[RECORDS FOR THE TASK Boundary: Start]

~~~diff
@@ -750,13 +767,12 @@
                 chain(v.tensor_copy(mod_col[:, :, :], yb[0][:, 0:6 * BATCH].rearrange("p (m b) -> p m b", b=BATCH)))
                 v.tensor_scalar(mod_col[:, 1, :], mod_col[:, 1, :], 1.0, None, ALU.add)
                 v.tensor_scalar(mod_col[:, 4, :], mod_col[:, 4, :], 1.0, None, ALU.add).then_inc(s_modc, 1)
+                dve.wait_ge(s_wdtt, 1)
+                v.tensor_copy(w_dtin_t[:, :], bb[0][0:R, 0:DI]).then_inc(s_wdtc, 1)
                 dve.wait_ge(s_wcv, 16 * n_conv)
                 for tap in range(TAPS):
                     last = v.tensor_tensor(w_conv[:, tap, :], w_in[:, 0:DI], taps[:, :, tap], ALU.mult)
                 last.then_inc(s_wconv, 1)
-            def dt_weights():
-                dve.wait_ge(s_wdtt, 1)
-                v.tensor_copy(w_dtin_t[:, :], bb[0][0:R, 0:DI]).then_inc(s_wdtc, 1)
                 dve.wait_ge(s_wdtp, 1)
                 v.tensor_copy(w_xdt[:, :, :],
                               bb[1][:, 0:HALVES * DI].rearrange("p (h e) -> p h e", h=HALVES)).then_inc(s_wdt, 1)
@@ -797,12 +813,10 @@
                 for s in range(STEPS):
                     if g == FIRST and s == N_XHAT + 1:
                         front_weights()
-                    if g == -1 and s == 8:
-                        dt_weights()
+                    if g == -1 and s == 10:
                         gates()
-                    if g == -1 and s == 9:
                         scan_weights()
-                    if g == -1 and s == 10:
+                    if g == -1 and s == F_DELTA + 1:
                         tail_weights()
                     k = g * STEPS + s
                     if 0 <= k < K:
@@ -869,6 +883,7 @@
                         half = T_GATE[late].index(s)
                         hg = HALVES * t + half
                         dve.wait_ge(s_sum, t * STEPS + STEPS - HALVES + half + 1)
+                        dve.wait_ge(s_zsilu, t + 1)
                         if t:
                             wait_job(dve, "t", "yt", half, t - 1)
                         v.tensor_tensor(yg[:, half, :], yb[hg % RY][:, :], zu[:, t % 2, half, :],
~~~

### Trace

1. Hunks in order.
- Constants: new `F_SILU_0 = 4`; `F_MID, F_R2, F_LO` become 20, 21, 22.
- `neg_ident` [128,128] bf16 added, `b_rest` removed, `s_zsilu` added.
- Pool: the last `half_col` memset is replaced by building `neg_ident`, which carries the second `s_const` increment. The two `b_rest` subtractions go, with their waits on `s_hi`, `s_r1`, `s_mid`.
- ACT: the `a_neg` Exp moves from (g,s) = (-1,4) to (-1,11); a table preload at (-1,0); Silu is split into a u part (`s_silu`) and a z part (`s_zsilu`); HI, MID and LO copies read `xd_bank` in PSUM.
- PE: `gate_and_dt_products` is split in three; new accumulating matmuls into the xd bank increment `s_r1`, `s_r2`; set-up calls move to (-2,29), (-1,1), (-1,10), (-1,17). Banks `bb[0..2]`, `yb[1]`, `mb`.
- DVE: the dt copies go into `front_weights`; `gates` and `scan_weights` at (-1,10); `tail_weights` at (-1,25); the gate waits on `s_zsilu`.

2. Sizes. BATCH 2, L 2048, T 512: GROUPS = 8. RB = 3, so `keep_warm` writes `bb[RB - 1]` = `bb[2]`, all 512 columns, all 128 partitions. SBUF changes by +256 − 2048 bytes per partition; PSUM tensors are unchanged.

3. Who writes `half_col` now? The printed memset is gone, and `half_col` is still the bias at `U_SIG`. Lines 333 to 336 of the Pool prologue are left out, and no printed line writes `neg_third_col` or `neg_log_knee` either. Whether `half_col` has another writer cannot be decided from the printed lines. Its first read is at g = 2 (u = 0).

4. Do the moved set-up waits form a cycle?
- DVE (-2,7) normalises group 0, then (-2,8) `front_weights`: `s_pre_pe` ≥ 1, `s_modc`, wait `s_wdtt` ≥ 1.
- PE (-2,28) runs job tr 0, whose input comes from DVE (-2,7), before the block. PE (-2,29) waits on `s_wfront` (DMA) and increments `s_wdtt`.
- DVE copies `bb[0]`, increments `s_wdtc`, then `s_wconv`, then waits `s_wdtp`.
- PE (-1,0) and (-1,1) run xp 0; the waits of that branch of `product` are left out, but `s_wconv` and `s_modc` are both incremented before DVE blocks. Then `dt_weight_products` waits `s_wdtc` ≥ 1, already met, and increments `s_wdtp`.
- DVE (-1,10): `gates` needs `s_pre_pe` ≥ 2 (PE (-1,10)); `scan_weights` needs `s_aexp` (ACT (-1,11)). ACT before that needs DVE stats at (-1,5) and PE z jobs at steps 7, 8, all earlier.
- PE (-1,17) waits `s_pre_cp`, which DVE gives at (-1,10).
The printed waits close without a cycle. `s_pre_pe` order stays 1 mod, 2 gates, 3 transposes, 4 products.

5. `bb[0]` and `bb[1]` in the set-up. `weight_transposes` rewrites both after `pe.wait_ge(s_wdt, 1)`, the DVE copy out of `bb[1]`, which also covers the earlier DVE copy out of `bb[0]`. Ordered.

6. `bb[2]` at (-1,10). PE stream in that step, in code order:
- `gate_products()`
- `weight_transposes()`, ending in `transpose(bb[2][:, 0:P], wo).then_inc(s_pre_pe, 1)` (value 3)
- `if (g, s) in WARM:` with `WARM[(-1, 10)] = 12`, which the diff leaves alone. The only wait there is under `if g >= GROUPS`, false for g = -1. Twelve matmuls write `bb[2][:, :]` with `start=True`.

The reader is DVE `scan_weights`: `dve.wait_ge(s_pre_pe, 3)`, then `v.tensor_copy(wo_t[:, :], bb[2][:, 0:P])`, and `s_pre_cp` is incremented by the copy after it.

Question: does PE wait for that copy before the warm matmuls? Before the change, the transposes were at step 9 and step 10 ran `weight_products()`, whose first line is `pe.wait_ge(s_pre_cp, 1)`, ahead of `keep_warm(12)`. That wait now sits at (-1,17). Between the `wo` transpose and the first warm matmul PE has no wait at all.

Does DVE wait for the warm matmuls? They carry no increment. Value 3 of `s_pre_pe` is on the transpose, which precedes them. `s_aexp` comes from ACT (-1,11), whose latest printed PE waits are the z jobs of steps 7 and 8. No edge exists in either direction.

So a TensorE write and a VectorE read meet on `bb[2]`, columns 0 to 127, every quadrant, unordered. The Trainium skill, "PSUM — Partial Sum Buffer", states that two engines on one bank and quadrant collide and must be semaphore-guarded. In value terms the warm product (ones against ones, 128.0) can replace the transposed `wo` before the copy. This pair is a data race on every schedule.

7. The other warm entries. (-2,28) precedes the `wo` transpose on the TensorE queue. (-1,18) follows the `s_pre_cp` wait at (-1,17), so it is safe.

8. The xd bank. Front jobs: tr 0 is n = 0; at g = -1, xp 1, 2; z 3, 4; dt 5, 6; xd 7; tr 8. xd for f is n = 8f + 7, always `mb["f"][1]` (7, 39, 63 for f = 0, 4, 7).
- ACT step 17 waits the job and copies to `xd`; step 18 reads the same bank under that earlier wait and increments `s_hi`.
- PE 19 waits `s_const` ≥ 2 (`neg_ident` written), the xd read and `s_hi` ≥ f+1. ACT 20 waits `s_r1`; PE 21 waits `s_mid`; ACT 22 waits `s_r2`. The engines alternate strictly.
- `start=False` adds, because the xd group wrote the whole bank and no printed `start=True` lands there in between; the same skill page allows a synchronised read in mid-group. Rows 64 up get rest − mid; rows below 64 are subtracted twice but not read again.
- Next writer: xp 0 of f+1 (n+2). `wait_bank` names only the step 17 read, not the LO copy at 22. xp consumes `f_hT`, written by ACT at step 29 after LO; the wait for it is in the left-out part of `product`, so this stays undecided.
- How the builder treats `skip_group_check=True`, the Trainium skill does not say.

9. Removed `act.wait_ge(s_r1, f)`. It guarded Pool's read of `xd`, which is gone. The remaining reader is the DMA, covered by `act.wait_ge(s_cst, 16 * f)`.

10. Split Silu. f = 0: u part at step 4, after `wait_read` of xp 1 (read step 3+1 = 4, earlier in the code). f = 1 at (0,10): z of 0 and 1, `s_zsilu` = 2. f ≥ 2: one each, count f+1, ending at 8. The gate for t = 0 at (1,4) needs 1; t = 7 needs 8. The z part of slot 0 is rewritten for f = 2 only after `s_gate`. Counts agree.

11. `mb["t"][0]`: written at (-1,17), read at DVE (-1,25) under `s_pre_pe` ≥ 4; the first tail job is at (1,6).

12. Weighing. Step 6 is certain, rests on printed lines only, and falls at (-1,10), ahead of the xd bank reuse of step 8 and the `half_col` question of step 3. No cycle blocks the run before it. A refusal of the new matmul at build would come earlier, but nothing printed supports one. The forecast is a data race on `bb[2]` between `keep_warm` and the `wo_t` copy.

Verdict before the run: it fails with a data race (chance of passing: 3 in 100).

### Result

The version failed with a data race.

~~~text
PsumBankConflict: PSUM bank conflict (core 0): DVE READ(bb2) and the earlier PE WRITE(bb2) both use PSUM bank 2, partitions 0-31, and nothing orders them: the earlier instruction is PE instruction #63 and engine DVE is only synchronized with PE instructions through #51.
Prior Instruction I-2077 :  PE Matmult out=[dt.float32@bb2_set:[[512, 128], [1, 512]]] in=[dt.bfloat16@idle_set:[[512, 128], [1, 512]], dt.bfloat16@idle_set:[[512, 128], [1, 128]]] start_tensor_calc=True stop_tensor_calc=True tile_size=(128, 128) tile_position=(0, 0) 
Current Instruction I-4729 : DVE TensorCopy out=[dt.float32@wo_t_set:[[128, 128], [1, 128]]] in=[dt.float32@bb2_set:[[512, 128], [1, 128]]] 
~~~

[RECORDS FOR THE TASK Boundary: End]

**WORK TASK**
From the records above, transcribe without alteration every line from the one with "- PE 19 waits" to the one with "not read again.", inclusive.

**ANSWER AREA**
- PE 19 waits `s_const` ≥ 2 (`neg_ident` written), the xd read and `s_hi` ≥ f+1. ACT 20 waits `s_r1`; PE 21 waits `s_mid`; ACT 22 waits `s_r2`. The engines alternate strictly.
- `start=False` adds, because the xd group wrote the whole bank and no printed `start=True` lands there in between; the same skill page allows a synchronised read in mid-group. Rows 64 up get rest − mid; rows below 64 are subtracted twice but not read again.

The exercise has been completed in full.